Box 40 Interpretation

author-gravatar aaronblohowiak Feb 26, 2017

As part of the woodworking subreddit's contest/homage to Matt Kenney's 52 boxes in 52 weeks, I decided to interpret Box 40. Watching the series unfold, it was nice seeing Matt return to this form to explore grain, color, and lift shape. I used maple and walnut. I had tried using Rosewood for the lift, but apparently I am allergic.  I followed Matt's dimensions, though in his posts they are approximate so a bit of guesswork was needed.

Trying to do some shop photography of the completed project. Too many cobwebs getting all over things. Still, it is the most light in my house.

With my all time favorite tool of all time, for this week, a (sometimes sharp) Ticonderoga #2 pencil.

here it is!

Pacifier for scale.

Amazon echo dot for scale, next to big-brother tissue box.

a peek inside!

power tools (dw735 and laguna 14|12) used for stock prep, the rest by hand. cutting up a bit of scrap maple. I started with one side planed flat and smothed, cut off a slice overfat so I can remove the saw marks. 

double-sided tape like you'd use on the lathe to a backer of MDF to send through the thicknesser so it can go nice and thin without getting pulled up into the blades.

using mdf as a fence for the shoulder plane to set the rabbet. this distance is for the *depth* of the rabbet it in the final box, the width is set by how many passes you take.

Obligatory shaving picture.

And this is what we want, one continuous piece with two rabbets. now all we have to do is chop it up and glue it back together.

Sawing is rough work, shooting hones it.

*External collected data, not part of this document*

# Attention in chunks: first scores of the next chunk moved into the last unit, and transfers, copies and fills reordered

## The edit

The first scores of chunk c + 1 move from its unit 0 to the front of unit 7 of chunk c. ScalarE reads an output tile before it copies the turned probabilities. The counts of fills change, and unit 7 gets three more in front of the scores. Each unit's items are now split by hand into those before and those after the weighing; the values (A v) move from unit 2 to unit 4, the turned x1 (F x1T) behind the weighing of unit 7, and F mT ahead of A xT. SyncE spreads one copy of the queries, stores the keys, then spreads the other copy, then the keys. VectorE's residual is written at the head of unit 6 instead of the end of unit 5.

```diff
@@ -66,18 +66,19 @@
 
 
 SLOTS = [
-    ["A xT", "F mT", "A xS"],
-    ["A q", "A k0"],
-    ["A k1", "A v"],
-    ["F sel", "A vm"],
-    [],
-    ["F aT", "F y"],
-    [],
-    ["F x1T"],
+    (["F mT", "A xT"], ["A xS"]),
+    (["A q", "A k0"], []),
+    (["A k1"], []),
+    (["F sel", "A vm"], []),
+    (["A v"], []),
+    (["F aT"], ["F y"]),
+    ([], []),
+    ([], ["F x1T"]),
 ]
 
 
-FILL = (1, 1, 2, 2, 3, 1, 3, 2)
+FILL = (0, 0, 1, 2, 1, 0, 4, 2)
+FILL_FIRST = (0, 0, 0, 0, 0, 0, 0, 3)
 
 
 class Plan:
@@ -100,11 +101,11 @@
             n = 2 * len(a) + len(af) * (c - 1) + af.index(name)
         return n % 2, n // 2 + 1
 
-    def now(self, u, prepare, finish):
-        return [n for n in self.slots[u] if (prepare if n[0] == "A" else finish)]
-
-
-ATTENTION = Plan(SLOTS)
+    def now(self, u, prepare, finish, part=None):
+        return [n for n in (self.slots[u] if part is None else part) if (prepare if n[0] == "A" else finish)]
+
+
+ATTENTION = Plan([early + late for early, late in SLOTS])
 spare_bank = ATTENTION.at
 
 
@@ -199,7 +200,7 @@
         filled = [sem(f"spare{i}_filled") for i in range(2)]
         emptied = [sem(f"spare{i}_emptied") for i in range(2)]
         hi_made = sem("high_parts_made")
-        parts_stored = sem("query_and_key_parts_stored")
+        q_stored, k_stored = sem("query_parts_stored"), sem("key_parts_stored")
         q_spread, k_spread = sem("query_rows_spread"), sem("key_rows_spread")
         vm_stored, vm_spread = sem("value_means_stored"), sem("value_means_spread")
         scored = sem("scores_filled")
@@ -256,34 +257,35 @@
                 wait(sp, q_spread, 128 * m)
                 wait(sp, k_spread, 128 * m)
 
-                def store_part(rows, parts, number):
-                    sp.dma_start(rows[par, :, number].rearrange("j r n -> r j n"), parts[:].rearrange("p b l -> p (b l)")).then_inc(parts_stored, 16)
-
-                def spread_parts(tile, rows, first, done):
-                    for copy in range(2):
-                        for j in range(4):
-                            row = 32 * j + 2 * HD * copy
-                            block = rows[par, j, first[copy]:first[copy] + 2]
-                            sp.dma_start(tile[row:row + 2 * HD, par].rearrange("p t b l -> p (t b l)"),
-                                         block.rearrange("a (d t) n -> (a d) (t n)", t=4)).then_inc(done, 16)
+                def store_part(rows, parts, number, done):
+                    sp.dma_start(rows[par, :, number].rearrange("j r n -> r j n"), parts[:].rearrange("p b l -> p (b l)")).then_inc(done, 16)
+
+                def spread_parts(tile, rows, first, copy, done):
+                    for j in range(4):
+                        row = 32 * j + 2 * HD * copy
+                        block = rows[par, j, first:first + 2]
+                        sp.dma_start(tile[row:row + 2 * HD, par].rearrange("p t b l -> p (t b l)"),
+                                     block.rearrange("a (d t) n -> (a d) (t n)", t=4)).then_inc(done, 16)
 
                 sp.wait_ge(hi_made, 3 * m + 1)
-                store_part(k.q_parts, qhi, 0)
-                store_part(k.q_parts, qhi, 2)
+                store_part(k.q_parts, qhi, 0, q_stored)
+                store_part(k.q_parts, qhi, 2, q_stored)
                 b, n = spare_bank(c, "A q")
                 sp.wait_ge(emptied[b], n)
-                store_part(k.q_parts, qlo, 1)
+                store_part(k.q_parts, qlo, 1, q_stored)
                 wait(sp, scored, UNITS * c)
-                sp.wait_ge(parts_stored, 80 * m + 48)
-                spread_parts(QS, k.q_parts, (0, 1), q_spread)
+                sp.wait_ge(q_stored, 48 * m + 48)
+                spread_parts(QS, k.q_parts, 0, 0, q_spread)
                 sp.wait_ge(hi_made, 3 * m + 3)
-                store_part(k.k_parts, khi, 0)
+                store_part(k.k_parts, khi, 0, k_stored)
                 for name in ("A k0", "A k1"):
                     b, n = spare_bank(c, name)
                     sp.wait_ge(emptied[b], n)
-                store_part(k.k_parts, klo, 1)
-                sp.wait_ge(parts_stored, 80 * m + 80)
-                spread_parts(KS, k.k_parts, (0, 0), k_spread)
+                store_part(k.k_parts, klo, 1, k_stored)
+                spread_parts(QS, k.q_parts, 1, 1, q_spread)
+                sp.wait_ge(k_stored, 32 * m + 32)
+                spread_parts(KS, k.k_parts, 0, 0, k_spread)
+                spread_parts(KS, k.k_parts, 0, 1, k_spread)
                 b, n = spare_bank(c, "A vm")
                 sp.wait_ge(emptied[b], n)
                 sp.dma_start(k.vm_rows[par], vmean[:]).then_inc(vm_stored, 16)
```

This donkey's ear isn't the best, but it does the job.. especially for small boxes like this.

basic workflow: rough cut on the left, then shoot to refinement. 

Blue tape, not only because this is .a FWW-inspired build, but also because it is the best way to "clamp" small boxes. just put all the parts on a big piece of tape, put in your glue, and then roll the tape back up. 

Continuous grain, shot 1

Continuous grain, shot 2

Starting to work on the lift, roughing out the shape.

...and my guess of the proportions was way off.

Refine the form, with rasp and then file.

yes, it is not in the center of my vise, but so little pressure is required. for this operation, i use less pressure than brushing my teeth.

Much better.

with the lid down.

I tried to follow how MEK suggested in his blog -- put some brads through, snip them short, then glue and attach the lift.

tin snips to right-size the brads

coming together!

1 comment

Such a beautiful box! Thanks for sharing.